Deadlock avoidance • Hierarchical locking – imposes an order on related locks and requires that all threads take locks in the same order, e.g. thread must lock condition variable before locking the linked list; • Stochastic locking – when order violation may occur try_lock() is used instead of lock().

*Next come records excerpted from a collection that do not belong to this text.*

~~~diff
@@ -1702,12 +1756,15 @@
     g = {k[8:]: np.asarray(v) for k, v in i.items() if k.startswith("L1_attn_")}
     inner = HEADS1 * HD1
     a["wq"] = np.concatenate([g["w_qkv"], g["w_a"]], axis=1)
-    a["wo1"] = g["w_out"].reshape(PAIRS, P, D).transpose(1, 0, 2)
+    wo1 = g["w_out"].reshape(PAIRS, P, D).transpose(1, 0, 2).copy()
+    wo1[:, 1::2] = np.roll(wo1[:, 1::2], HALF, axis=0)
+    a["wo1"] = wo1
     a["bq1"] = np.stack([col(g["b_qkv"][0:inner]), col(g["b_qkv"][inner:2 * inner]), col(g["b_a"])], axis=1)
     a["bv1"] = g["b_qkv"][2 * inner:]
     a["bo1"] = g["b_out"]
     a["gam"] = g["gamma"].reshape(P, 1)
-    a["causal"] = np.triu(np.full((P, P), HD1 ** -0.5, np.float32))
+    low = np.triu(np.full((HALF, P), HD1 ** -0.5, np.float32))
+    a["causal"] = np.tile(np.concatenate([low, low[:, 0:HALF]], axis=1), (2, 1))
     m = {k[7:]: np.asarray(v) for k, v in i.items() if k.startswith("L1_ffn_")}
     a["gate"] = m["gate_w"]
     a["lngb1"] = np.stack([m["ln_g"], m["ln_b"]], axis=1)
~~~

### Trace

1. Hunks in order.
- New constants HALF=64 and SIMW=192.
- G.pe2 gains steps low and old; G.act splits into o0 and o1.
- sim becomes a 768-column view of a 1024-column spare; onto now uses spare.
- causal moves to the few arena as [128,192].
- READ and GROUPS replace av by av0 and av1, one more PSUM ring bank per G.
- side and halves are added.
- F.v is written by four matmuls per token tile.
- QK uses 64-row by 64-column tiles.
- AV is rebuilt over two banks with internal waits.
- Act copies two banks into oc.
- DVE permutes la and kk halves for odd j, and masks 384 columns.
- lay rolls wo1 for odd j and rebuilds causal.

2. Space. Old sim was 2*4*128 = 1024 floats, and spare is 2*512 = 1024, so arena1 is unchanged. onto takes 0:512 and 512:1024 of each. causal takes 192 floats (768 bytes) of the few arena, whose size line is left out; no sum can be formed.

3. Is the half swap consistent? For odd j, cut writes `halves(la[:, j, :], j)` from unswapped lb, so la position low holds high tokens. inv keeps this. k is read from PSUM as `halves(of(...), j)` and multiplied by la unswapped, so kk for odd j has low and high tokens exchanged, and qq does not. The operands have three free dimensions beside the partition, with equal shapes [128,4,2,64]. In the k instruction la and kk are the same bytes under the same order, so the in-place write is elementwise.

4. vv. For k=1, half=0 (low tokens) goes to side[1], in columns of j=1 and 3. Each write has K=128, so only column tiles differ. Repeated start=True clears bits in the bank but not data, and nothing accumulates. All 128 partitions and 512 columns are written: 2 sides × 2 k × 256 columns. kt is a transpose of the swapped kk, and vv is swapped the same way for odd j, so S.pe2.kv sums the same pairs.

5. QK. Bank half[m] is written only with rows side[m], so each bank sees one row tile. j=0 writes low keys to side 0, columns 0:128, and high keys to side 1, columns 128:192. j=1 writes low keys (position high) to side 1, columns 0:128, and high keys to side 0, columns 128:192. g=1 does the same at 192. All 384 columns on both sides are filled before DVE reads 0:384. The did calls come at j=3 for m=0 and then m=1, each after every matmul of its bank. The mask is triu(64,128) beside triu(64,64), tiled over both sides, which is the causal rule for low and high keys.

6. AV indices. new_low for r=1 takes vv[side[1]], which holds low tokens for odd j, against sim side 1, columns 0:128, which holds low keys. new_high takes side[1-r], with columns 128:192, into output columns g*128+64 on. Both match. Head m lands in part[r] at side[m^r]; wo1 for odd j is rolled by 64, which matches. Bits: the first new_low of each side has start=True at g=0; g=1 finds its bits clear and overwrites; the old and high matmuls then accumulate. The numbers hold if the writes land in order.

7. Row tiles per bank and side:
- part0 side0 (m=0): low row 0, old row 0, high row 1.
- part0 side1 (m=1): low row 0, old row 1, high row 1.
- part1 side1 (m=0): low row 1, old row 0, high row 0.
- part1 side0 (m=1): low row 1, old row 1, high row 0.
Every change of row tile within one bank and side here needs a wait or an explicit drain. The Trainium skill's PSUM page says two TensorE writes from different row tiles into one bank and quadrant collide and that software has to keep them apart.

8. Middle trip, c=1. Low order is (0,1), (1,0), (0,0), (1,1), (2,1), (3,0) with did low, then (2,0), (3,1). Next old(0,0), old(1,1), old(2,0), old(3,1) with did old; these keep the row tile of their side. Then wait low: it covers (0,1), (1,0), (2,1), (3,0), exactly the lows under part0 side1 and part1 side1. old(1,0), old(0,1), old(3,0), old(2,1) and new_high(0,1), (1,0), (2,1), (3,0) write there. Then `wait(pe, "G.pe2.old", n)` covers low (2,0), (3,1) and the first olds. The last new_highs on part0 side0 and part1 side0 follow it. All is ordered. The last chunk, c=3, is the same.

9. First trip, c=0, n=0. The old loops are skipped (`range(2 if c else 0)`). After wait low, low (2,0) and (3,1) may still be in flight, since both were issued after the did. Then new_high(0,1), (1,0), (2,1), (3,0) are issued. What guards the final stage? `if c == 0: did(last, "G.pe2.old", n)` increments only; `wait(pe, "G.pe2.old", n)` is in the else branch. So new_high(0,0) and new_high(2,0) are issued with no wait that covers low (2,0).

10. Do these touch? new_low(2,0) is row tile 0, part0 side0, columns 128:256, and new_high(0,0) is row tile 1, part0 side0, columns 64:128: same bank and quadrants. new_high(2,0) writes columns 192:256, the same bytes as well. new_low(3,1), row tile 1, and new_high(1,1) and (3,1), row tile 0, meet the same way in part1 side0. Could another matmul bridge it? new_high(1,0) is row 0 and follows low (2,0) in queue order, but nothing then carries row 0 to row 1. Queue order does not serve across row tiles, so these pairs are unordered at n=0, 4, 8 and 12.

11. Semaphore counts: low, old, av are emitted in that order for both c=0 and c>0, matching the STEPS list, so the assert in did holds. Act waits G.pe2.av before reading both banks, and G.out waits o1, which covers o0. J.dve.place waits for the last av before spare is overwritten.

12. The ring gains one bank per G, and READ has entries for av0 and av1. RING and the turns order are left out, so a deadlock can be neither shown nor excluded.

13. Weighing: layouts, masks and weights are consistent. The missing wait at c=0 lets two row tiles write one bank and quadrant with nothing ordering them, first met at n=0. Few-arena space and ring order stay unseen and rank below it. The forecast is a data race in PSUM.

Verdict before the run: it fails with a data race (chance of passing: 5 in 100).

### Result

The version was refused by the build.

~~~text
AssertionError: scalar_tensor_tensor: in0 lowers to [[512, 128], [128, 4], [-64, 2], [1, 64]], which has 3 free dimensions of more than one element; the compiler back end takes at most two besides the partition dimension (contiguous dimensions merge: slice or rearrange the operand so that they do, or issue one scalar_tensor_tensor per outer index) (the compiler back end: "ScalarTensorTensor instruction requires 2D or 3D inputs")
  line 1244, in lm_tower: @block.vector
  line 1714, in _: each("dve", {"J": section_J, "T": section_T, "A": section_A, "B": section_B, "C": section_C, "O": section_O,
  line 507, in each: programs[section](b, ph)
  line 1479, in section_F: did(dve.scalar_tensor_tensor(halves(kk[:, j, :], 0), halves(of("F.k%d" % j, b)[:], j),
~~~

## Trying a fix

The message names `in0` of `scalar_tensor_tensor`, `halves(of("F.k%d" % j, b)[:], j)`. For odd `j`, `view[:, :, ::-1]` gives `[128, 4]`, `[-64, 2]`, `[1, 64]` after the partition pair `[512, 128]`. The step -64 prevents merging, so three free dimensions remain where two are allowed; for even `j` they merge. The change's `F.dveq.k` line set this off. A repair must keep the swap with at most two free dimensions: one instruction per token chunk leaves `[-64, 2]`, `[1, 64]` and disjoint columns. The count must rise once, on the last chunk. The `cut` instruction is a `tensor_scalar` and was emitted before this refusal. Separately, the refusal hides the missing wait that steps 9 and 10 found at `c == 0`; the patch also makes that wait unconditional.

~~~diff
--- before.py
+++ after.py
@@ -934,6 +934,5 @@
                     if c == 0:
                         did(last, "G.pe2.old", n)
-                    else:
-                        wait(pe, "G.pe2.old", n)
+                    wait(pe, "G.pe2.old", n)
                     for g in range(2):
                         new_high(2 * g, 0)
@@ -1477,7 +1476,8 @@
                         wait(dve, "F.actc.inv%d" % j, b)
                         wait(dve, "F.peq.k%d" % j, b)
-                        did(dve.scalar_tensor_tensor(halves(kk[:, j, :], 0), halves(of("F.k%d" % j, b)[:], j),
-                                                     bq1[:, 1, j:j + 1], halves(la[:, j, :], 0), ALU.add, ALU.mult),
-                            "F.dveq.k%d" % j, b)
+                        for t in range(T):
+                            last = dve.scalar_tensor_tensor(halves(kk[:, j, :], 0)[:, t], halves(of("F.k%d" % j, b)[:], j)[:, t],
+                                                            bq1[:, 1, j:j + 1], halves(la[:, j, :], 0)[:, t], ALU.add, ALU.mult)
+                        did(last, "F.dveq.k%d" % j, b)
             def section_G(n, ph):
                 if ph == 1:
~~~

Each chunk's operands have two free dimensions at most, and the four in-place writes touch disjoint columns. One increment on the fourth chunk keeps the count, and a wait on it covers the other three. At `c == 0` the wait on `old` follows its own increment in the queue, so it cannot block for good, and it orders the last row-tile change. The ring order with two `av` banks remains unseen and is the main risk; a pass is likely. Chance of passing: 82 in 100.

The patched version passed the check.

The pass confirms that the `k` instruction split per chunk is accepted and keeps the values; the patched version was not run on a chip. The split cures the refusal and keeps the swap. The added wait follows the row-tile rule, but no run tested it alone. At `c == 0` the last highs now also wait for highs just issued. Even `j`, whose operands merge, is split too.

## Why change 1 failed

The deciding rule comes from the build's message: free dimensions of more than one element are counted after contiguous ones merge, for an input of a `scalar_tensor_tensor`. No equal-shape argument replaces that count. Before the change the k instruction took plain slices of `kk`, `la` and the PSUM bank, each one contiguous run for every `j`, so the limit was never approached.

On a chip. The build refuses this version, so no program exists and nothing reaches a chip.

If the lock cannot be acquired because it is allocated already it returns a failure instead of blocking.
Recursive locks • Lock, which is owned by a thread is acquired by a lower level routine which is called by the thread to perform some operation on resource locked by the thread. Without recursion there would be deadlock.